REQUIREMENT: In the lines below, count those containing the word "reads" and give the number alone.

DATA TO USE:
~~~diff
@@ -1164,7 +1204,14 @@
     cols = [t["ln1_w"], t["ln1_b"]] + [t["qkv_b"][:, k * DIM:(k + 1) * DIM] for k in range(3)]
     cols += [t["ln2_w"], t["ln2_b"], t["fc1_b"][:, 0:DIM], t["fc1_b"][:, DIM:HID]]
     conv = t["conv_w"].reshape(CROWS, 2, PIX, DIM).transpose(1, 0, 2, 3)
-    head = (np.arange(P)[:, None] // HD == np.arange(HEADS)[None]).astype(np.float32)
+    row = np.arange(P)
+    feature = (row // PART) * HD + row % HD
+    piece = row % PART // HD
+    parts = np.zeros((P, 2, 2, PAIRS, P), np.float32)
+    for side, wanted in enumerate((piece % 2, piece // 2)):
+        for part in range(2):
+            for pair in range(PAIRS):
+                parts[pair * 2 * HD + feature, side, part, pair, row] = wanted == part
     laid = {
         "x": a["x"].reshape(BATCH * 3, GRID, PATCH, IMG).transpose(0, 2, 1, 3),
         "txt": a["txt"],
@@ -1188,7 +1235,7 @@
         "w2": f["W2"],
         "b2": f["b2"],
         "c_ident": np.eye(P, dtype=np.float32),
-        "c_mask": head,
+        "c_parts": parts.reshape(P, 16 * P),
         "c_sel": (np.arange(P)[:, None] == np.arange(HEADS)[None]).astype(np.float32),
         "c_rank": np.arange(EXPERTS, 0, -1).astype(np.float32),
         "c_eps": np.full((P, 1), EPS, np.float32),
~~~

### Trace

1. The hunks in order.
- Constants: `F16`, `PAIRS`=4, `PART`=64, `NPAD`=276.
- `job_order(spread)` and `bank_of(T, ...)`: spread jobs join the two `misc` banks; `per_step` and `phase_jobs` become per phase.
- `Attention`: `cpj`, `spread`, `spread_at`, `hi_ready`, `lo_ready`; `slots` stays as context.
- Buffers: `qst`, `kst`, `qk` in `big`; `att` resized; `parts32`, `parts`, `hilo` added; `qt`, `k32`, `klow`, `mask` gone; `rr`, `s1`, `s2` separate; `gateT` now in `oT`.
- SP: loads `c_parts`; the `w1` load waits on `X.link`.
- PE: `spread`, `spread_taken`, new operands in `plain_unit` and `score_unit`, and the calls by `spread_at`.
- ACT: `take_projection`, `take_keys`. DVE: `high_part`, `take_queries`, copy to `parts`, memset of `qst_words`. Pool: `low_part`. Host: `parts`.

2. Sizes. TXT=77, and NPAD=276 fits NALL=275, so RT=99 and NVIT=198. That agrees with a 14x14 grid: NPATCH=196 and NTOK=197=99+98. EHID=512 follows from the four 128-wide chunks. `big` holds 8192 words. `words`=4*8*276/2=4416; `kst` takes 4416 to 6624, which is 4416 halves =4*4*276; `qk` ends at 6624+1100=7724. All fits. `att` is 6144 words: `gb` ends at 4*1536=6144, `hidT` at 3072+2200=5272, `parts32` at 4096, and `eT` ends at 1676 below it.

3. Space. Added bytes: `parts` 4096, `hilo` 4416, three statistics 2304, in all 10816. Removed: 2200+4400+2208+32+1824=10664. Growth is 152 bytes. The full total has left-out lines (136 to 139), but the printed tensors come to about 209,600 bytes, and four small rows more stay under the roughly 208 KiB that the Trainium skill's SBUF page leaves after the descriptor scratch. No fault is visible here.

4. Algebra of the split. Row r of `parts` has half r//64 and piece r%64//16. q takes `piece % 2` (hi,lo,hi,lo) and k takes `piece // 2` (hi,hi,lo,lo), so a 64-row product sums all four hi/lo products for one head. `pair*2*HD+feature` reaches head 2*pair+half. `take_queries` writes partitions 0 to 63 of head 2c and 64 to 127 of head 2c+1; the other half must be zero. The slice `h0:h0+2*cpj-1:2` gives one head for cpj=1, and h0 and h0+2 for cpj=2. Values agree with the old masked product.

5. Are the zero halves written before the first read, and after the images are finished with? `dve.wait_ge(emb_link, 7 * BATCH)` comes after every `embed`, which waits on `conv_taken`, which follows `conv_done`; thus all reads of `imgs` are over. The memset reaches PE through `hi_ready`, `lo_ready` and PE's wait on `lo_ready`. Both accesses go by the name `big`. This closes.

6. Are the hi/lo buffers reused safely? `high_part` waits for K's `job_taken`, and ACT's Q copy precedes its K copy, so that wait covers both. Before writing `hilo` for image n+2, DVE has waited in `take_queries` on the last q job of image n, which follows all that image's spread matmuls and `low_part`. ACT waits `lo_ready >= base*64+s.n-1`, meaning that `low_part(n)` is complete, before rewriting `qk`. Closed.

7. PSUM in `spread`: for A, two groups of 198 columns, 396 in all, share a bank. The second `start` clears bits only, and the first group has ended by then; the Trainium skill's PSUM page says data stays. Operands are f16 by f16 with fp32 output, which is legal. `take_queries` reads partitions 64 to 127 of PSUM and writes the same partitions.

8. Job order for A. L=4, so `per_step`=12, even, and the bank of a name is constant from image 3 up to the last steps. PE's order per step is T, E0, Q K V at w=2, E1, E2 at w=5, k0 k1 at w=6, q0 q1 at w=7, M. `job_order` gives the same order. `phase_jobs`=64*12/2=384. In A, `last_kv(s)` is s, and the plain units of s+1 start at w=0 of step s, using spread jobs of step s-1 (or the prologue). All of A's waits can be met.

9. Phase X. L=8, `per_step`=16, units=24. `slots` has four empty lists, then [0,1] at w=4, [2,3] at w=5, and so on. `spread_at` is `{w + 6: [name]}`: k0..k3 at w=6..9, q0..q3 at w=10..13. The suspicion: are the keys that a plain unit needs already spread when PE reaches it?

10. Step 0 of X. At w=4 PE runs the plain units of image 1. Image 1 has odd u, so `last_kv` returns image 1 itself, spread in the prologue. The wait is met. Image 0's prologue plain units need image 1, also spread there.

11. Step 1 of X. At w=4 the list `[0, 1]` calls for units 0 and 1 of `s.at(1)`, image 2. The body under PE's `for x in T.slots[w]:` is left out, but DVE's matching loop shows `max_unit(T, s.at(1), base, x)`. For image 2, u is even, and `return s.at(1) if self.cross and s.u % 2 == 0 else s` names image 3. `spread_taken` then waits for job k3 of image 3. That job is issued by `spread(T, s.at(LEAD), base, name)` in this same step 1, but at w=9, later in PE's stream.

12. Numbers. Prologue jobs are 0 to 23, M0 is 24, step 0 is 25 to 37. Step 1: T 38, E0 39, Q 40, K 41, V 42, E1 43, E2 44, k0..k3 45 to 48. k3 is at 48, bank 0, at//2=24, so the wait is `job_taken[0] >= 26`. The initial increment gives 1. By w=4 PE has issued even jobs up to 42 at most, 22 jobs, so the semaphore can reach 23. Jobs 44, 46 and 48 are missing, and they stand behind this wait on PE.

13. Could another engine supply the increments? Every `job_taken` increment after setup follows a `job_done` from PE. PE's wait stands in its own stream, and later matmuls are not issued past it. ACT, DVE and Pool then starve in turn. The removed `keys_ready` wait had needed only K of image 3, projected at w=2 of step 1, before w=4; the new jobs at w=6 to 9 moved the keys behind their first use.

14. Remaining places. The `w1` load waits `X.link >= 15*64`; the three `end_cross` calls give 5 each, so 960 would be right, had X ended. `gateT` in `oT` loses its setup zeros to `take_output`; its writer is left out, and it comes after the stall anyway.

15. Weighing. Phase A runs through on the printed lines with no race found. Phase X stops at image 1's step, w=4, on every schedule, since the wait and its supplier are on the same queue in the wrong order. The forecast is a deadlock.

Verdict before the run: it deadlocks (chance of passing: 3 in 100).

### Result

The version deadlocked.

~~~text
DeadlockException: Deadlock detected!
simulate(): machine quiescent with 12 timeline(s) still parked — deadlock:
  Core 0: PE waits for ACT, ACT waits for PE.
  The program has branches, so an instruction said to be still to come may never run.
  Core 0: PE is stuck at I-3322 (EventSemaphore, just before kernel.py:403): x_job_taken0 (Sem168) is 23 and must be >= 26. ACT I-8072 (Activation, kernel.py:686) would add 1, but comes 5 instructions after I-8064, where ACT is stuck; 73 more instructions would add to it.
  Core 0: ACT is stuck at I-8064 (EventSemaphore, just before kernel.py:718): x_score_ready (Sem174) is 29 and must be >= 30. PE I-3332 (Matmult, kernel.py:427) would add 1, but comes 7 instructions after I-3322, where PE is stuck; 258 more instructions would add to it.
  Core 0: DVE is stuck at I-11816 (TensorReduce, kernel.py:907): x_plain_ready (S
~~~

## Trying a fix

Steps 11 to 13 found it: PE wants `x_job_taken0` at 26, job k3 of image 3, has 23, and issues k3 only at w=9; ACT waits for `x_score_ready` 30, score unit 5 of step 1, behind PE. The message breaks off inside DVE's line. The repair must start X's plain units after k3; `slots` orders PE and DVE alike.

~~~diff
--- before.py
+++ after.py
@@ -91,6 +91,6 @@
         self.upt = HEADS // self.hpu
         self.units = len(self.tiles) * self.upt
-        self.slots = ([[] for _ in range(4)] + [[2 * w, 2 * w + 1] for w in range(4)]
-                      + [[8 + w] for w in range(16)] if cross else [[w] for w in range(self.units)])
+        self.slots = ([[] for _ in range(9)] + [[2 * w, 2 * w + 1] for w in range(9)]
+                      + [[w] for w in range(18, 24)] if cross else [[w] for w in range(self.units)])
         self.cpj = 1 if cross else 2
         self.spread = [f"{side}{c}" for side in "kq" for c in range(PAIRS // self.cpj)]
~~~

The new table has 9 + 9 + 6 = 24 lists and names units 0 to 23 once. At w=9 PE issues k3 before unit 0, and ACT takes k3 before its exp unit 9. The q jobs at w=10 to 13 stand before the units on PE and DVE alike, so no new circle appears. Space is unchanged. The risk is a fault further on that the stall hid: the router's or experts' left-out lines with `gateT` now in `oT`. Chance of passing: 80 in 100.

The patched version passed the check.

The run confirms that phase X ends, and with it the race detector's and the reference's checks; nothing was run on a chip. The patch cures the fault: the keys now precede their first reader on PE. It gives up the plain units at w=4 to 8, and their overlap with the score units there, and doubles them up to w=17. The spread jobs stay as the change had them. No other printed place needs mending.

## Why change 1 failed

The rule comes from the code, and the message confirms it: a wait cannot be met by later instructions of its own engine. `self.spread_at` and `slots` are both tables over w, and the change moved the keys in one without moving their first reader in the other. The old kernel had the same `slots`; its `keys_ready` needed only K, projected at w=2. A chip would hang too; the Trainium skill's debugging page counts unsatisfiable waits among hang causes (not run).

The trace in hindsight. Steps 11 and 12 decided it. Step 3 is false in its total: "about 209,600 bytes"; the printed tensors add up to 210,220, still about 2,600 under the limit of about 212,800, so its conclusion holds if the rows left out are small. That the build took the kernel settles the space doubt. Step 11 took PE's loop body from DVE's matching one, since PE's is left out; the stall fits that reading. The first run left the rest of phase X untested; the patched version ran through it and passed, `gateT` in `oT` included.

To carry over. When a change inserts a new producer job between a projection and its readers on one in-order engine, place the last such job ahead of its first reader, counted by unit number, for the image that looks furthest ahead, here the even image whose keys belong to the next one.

TASK RESULT: 2